Alma poluída
Coluna foi publicada no domingo (23)
Leitores do Jornal A Tribuna
Dia desses tive a oportunidade de ler um emocionante relato sobre o sofrimento das crianças norte-americanas que vivem na região de Oakland, vítimas inocentes da poluição atmosférica que por lá reina.
A cada ano são dezenas de milhares de vítimas dando entrada nos serviços de emergência dos hospitais locais, por conta de problemas pulmonares. Muitas delas não sairão de lá vivas – em um único ano, 157 crianças com menos de 15 anos de idade não resistiram. Constatou-se que existem locais naquela região nos quais o índice de internações chega a inacreditáveis 126,4 por grupo de 10 mil crianças.
O problema é mesmo sério. Pesquisadores fizeram um levantamento na Lafayette Elementary School, no distrito escolar de Oakland, e constataram, chocados, que 23% dos estudantes apresentaram problemas pulmonares graves.
Esse drama não atinge apenas as crianças – carrega, consigo, as famílias destas. Que o diga a mãe de Jonathan, uma infeliz criança que passa praticamente cinco dias de cada mês sob tratamento, longe das ruas.
Transcrevo o seu desabafo: “É sempre aquela batalha de trabalhar e estar ao lado do meu filho. Claro que ele é mais importante, mas nós temos que pagar nossas contas”.
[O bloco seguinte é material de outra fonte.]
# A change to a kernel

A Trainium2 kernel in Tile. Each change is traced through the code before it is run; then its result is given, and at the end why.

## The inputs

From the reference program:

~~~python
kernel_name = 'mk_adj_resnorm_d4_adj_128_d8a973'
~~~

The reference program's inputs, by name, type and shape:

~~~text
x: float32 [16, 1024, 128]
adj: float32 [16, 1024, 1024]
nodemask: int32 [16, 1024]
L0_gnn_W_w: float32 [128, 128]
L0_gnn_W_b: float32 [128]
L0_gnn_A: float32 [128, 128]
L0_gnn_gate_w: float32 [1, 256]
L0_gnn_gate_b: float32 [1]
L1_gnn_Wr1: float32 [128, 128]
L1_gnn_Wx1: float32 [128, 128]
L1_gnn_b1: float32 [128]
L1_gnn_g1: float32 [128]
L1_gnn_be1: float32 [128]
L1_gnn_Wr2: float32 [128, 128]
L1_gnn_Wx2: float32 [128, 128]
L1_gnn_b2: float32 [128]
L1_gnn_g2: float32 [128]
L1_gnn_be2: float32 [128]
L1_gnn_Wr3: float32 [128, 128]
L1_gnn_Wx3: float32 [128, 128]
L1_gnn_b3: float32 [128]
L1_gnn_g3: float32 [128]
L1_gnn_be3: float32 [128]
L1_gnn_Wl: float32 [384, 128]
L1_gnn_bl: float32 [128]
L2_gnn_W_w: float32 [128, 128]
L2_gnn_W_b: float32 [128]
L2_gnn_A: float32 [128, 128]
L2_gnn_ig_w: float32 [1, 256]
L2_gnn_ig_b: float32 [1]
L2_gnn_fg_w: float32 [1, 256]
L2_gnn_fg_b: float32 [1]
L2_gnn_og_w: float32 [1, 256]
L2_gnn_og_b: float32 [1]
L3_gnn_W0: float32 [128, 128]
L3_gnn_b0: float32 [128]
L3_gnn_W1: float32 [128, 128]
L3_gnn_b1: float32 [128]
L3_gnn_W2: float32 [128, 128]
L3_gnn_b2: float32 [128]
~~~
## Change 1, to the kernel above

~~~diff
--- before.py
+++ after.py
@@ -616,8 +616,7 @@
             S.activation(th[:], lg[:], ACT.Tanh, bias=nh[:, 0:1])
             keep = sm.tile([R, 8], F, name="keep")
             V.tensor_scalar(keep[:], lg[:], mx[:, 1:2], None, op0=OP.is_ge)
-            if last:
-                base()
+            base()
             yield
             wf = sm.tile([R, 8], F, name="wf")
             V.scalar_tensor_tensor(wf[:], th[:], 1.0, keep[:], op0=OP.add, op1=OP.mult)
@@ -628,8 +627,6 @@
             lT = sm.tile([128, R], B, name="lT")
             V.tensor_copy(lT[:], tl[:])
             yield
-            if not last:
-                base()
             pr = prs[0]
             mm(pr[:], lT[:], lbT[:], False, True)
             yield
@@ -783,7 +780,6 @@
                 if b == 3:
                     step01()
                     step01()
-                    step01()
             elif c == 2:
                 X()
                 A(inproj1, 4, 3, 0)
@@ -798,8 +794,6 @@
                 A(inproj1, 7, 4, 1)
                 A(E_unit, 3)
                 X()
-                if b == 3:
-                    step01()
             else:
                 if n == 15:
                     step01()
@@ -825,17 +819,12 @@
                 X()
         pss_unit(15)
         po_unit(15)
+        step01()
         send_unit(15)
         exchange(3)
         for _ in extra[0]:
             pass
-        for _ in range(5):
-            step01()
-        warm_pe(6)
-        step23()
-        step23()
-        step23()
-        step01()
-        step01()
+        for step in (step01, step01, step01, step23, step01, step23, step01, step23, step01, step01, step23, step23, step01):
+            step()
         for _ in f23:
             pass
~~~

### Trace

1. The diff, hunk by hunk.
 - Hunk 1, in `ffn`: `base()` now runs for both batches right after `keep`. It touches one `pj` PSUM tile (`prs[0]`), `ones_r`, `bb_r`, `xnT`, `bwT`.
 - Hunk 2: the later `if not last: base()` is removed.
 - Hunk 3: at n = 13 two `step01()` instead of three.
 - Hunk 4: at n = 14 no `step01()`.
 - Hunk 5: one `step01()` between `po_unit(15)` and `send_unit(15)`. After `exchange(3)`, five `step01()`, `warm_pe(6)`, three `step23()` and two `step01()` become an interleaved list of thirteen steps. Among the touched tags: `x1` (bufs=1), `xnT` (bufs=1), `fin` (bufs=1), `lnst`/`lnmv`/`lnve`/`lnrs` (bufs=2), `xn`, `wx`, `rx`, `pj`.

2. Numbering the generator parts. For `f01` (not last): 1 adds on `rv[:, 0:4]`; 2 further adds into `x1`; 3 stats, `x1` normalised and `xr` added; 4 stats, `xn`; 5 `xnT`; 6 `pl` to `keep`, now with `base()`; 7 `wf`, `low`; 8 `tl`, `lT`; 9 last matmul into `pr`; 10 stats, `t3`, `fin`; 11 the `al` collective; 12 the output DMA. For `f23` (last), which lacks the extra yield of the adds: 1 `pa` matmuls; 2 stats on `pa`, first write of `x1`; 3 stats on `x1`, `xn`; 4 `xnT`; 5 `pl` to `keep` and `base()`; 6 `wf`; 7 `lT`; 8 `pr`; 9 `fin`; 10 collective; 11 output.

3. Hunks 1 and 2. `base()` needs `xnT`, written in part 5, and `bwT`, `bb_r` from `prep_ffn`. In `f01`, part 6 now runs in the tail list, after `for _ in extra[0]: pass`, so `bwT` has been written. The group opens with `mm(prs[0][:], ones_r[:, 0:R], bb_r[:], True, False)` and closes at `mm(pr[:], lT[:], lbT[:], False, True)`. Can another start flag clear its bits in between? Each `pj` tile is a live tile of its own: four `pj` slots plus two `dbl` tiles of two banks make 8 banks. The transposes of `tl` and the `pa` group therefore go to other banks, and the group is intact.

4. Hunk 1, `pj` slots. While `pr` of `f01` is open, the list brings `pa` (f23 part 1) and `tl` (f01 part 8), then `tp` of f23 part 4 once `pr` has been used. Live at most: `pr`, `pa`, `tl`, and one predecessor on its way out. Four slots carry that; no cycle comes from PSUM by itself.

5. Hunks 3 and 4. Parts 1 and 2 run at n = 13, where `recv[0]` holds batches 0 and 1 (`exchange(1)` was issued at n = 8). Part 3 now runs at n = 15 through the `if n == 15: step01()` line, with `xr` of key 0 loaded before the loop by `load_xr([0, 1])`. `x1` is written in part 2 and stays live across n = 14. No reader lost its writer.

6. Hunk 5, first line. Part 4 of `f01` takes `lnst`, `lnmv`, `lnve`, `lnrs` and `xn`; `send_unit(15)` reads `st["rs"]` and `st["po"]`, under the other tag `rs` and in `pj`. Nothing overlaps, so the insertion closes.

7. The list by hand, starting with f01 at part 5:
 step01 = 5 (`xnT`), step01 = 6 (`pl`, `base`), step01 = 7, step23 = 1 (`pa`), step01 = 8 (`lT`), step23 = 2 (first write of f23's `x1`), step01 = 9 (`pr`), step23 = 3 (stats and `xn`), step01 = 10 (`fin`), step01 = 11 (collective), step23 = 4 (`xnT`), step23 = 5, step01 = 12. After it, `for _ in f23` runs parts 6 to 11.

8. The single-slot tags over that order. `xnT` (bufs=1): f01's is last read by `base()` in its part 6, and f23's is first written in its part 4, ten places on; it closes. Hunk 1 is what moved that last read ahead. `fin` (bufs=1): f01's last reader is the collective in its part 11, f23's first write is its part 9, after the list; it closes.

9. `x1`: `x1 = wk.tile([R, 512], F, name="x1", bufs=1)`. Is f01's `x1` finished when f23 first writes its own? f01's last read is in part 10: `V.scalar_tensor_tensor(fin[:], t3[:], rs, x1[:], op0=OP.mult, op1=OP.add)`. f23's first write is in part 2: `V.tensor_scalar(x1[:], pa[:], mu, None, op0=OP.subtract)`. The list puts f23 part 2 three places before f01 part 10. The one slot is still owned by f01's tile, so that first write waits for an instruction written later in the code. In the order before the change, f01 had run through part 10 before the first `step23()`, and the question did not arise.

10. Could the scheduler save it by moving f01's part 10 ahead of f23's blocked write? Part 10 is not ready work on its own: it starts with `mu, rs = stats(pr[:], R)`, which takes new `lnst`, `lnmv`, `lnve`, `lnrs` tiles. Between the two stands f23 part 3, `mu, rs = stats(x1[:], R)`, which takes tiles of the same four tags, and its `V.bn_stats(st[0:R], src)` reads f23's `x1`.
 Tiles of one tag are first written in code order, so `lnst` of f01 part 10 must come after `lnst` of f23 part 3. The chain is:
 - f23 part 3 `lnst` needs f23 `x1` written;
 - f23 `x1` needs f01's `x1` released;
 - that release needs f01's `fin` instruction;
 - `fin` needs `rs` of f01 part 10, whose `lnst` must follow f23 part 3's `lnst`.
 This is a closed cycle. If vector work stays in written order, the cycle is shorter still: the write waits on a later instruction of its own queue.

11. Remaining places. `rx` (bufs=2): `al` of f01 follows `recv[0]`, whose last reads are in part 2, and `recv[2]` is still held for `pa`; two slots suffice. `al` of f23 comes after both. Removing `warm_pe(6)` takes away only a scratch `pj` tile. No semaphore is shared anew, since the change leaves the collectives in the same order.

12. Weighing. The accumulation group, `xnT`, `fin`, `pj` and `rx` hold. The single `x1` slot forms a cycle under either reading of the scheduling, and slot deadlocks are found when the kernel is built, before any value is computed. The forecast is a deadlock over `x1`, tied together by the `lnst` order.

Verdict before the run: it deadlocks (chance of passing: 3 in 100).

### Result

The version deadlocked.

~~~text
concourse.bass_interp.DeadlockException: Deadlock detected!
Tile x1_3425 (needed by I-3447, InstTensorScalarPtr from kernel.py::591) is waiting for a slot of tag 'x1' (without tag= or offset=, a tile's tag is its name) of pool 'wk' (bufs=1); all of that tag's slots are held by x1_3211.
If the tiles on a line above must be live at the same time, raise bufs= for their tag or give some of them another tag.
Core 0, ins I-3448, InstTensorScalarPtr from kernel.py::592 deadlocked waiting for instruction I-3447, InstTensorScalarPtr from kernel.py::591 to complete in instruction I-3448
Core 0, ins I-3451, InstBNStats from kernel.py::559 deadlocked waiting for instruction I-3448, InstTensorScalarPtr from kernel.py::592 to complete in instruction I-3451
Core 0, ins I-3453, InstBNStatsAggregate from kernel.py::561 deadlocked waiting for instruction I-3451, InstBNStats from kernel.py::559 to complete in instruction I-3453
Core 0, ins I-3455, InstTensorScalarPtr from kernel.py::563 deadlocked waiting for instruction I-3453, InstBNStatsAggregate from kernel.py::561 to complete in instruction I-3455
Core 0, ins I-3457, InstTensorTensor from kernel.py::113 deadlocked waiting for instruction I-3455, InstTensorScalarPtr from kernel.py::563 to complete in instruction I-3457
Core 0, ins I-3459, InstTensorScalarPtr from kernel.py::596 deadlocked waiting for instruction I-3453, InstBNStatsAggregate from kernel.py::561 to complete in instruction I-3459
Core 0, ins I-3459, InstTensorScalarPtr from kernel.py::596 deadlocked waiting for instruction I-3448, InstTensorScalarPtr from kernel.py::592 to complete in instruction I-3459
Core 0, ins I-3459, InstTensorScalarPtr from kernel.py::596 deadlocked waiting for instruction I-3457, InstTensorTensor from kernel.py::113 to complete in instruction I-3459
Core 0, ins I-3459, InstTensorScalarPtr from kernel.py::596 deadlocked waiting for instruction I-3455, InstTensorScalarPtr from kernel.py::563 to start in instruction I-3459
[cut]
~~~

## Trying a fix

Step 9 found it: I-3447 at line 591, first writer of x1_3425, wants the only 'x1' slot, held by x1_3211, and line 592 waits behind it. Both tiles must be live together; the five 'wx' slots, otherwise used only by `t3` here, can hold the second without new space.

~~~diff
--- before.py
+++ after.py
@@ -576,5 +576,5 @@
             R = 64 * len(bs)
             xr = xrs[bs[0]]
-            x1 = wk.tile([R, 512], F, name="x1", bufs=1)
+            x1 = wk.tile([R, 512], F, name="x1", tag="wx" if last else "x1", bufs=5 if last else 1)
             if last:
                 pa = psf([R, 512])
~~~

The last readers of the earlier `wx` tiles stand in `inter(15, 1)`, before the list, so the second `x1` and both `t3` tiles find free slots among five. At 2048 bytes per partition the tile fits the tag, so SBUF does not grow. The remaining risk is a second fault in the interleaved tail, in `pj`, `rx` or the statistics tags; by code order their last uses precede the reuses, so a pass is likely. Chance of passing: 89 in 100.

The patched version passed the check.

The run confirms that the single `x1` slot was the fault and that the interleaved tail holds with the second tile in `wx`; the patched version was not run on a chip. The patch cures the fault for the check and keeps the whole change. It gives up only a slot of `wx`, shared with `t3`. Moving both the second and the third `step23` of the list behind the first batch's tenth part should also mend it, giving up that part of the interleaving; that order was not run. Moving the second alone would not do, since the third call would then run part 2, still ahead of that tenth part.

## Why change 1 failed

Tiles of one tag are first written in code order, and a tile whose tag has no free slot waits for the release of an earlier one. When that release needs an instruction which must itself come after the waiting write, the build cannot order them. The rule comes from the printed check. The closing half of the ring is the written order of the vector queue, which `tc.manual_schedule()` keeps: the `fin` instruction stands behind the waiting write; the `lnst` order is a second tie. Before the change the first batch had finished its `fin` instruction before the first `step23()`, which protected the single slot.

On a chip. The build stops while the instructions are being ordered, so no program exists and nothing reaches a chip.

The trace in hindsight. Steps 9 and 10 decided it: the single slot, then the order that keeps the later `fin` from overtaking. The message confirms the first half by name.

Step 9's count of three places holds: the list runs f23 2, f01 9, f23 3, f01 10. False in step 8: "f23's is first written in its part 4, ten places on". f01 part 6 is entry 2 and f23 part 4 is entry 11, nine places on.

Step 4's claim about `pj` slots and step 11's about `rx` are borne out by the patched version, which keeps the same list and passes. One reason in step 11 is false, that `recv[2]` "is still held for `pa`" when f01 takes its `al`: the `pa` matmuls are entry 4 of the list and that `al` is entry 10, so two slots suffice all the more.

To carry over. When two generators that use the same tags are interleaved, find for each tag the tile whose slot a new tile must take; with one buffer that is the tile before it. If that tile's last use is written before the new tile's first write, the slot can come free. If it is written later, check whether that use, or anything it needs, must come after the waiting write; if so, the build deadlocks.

Por falar em contas, e daquelas salgadas, a dos danos materiais, vai parar diretamente no bolso da população como um todo. Assim, gasta-se anualmente uns US$ 56 bilhões (cerca de R$ 304 bilhões na cotação atual) só no tratamento dessas doenças.
Ainda sobre contas, em 2001, a revista “Science” publicou um devastador estudo sobre índices de poluição, internações e mortes em Nova Iorque, Santiago, São Paulo e na Cidade do México.
Numa projeção para 2020, concluiu-se que se essas cidades baixassem em apenas 10% suas emissões de gases poluentes haveria 800 mil crises de asma a menos (só em São Paulo), e seria possível evitar 64 mil mortes e 65 mil casos de bronquite crônica. Seriam evitadas ainda 60 mil internações por causas respiratórias, 300 mil consultas médicas infantis e mais de 700 mil atendimentos de emergência por causas respiratórias.
Em termos financeiros, os valores economizados seriam de US$ 21 bilhões (cerca de R$ 114 bilhões, na cotação atual), em custos médicos, e US$ 165 bilhões (aproximadamente R$ 896 bilhões, também na cotação atual), em custos totais decorrentes das mortes prematuras e perda de produtividade por doenças.
Pois é. Fiquei a recordar uma tese de doutorado que abordou os casos de asma e doenças respiratórias decorrentes da poluição de Vitória. Pus-me a meditar sobre um misterioso “pó preto” que nos humilha e envergonha – e que ainda não se sabe de onde vem, apesar de tantos anos de investigações.
As crianças de Oakland e as daqui, ao contrário do que se poderia supor, não são vítimas da industrialização. São vítimas, isto sim, da insensibilidade de alguns poucos que se recusam, terminantemente, a compatibilizar suas indústrias com o notável avanço tecnológico já conquistado pela humanidade.
A estes, dedico, em nome de cada criança que arfa e sofre pelos hospitais de Oakland, de Vitória e de tantos outros lugares, as palavras de Pascal: “De que vale ao homem conquistar o mundo, se perde a alma?”